### Task to carry out
Search the entries for the word "passes". Copy each line in which it is found.

(Source records)
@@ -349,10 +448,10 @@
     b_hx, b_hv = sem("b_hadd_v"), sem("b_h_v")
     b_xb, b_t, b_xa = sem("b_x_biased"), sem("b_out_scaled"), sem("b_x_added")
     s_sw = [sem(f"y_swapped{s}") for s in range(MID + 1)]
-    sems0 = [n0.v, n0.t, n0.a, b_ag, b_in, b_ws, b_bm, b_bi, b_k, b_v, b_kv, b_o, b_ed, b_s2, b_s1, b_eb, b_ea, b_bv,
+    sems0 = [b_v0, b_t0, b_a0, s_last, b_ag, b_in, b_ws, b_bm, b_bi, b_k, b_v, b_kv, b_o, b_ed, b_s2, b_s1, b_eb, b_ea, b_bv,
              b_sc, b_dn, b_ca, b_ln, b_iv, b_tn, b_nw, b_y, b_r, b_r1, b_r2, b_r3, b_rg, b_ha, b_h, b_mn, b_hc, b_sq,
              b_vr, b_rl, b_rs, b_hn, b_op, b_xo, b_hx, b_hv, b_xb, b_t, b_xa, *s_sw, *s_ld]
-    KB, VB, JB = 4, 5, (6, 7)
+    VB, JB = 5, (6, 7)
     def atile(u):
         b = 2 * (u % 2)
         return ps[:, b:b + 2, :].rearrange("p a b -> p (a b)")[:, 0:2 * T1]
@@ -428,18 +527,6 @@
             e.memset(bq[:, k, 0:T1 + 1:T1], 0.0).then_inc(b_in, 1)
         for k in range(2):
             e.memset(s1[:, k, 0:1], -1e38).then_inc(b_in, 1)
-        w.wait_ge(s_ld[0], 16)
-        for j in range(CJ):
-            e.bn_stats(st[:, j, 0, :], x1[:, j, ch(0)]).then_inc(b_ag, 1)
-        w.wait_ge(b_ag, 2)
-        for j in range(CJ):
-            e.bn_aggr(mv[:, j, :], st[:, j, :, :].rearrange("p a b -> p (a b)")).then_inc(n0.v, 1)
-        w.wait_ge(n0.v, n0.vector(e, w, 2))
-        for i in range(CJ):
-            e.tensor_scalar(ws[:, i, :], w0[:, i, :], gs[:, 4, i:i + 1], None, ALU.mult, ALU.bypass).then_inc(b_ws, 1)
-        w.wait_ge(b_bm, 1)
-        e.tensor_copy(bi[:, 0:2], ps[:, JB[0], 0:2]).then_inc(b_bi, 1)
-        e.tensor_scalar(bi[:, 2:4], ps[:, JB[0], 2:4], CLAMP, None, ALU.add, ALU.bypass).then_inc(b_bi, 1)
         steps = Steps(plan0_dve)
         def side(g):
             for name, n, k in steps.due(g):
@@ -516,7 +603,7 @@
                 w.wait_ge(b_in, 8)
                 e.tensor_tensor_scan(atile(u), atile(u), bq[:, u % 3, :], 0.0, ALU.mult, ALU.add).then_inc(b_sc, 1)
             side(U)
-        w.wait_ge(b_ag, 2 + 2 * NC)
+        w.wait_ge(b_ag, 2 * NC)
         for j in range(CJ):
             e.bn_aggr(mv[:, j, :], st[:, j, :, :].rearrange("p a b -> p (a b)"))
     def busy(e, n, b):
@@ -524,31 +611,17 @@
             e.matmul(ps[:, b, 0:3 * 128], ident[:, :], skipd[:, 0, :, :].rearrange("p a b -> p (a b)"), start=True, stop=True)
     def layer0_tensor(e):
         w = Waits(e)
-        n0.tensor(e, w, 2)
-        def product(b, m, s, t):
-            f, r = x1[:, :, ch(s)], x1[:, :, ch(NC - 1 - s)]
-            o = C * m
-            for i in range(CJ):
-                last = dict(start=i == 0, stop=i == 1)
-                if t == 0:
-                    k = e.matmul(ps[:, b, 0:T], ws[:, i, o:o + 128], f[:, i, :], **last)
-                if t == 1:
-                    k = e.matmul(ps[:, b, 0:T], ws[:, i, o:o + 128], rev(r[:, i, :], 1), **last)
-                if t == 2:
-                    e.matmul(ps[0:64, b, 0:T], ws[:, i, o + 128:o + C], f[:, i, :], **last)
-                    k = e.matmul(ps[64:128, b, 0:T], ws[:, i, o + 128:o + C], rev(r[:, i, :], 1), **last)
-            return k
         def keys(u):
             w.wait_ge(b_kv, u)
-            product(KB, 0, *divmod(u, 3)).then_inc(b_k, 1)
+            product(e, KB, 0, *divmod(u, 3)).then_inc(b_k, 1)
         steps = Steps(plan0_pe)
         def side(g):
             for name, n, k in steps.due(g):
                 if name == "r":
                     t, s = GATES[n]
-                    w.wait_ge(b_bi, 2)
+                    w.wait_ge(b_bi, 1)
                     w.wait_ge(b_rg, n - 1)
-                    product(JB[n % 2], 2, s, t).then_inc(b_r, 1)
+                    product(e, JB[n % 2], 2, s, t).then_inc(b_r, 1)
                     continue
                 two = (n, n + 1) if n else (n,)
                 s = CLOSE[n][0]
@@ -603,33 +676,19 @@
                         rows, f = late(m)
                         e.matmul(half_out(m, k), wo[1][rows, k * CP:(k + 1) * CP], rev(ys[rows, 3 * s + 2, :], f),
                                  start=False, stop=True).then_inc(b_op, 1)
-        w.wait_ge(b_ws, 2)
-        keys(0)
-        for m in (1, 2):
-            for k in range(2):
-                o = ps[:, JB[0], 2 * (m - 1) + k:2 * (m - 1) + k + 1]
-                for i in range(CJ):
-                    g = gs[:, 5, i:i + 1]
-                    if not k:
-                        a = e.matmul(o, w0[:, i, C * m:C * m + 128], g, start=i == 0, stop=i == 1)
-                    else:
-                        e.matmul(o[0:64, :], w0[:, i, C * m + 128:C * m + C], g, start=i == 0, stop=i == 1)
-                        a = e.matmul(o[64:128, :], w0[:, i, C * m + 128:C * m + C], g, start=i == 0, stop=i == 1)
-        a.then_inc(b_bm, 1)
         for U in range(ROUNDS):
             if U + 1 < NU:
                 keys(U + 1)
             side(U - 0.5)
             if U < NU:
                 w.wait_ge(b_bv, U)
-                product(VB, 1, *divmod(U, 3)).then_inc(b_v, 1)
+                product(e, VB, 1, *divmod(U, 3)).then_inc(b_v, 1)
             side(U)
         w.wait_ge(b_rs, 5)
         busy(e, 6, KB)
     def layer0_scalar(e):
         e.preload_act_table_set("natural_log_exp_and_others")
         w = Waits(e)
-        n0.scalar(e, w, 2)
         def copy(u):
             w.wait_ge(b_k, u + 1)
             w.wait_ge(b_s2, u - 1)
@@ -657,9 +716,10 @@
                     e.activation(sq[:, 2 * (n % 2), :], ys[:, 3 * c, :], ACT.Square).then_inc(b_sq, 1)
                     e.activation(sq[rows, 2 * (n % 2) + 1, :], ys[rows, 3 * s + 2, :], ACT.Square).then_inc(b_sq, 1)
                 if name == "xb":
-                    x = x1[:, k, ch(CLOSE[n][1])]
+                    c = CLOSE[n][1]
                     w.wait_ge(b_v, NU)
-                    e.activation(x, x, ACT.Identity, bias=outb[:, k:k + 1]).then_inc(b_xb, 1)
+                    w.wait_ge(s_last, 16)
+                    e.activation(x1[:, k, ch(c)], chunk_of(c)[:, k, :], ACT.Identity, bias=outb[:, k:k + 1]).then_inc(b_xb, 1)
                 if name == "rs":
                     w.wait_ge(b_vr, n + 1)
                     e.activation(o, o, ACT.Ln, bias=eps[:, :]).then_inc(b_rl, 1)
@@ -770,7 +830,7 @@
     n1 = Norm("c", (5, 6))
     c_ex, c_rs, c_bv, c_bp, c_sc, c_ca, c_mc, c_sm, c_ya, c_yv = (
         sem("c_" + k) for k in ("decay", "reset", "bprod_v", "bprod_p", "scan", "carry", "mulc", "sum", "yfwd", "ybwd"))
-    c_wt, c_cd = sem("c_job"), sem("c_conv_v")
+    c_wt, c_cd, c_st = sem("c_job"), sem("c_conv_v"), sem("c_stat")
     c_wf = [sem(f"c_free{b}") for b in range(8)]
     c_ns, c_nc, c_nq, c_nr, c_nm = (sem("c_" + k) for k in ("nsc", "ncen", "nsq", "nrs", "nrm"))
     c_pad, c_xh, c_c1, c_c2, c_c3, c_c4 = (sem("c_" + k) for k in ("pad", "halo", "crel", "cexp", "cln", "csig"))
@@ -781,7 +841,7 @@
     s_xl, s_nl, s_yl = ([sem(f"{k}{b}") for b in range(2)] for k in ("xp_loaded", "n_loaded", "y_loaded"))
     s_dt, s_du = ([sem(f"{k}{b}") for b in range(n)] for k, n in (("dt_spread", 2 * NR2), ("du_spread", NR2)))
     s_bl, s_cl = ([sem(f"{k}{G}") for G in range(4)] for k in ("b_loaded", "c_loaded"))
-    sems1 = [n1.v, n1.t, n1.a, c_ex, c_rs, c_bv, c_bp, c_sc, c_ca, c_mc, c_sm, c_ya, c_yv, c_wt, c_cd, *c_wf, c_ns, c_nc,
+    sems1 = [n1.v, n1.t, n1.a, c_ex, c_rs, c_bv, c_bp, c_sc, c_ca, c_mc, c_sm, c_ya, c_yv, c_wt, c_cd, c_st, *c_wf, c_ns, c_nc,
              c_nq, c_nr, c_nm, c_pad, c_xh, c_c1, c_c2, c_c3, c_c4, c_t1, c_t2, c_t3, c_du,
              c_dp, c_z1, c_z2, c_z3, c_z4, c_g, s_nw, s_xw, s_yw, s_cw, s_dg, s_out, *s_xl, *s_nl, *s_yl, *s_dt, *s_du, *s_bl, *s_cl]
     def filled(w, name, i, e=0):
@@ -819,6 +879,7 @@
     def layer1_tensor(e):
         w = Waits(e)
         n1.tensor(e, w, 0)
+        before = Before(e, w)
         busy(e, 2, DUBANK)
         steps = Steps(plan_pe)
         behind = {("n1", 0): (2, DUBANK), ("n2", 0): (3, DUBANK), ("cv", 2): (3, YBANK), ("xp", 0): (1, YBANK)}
* * *
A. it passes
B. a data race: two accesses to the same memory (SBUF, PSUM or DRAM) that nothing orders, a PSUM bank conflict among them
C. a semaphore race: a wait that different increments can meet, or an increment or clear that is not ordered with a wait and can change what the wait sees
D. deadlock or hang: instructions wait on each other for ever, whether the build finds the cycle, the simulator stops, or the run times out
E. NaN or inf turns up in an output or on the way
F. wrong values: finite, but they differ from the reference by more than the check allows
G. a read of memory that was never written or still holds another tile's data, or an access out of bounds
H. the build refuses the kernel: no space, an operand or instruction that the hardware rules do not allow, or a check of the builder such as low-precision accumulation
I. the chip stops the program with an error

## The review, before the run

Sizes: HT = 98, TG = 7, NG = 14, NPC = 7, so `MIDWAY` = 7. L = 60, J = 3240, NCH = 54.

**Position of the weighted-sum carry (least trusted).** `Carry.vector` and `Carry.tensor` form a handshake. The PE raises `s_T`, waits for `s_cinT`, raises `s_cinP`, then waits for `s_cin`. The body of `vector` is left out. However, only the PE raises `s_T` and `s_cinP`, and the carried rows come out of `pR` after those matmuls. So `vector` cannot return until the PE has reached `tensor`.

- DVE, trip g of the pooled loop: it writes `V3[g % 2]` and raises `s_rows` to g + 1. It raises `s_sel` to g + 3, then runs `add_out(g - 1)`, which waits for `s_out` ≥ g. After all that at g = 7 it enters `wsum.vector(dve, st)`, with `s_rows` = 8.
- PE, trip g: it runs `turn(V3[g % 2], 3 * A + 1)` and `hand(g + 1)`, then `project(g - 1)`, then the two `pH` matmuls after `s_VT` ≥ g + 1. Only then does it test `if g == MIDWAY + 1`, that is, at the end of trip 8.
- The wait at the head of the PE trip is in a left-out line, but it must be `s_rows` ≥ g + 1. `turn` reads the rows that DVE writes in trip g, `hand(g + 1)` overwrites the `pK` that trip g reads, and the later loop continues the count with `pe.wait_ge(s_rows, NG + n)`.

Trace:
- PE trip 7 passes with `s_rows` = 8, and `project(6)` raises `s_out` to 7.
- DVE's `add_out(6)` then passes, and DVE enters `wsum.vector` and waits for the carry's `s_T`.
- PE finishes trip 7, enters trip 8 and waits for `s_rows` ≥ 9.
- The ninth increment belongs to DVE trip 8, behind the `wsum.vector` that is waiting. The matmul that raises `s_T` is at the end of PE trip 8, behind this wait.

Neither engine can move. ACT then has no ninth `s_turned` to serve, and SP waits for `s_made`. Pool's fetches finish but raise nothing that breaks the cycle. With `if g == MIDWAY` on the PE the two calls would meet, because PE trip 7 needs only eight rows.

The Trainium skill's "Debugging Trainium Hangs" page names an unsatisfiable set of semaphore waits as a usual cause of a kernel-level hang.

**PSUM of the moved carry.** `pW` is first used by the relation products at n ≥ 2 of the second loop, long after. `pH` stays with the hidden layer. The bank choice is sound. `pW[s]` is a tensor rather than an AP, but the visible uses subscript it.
...
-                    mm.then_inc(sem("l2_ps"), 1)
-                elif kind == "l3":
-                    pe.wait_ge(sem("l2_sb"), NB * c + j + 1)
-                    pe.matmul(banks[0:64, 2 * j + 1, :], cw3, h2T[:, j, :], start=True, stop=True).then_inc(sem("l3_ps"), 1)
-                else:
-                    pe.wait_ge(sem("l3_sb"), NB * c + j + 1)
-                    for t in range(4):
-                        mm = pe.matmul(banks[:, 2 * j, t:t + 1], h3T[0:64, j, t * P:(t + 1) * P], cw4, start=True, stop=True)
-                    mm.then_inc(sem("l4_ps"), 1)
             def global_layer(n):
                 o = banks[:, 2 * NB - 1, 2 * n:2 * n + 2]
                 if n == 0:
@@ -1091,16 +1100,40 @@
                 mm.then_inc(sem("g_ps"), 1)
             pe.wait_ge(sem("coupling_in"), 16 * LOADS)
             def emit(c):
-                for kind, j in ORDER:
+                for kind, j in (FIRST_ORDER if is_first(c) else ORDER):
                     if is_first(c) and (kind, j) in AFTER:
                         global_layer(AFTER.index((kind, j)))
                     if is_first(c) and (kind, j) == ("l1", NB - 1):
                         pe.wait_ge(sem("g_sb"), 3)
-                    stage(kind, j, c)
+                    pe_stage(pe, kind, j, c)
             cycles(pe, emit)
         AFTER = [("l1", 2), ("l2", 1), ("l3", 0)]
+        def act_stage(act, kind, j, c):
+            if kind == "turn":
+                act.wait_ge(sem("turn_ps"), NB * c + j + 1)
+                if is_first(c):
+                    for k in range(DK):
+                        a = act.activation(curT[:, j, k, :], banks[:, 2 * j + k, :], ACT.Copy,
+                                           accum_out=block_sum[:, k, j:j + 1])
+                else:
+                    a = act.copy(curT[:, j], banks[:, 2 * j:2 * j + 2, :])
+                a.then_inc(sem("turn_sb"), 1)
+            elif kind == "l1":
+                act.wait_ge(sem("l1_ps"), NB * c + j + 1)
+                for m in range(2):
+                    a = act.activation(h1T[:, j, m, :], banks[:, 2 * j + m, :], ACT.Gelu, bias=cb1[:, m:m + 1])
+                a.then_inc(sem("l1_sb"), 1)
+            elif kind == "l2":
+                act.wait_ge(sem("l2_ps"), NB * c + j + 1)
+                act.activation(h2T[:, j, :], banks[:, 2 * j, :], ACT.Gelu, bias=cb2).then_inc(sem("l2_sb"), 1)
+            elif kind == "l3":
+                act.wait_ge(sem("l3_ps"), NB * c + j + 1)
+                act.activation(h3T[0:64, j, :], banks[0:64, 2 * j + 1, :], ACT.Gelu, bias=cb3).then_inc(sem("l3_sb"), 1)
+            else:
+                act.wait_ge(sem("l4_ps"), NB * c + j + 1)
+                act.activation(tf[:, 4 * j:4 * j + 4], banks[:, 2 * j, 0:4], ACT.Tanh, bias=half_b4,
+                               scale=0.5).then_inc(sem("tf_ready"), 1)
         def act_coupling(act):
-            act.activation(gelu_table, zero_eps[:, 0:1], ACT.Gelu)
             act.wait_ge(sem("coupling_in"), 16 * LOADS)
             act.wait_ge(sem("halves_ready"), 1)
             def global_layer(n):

### Expected answer
A. it passes
- PE trip 7 passes with `s_rows` = 8, and `project(6)` raises `s_out` to 7.
- DVE's `add_out(6)` then passes, and DVE enters `wsum.vector` and waits for the carry's `s_T`.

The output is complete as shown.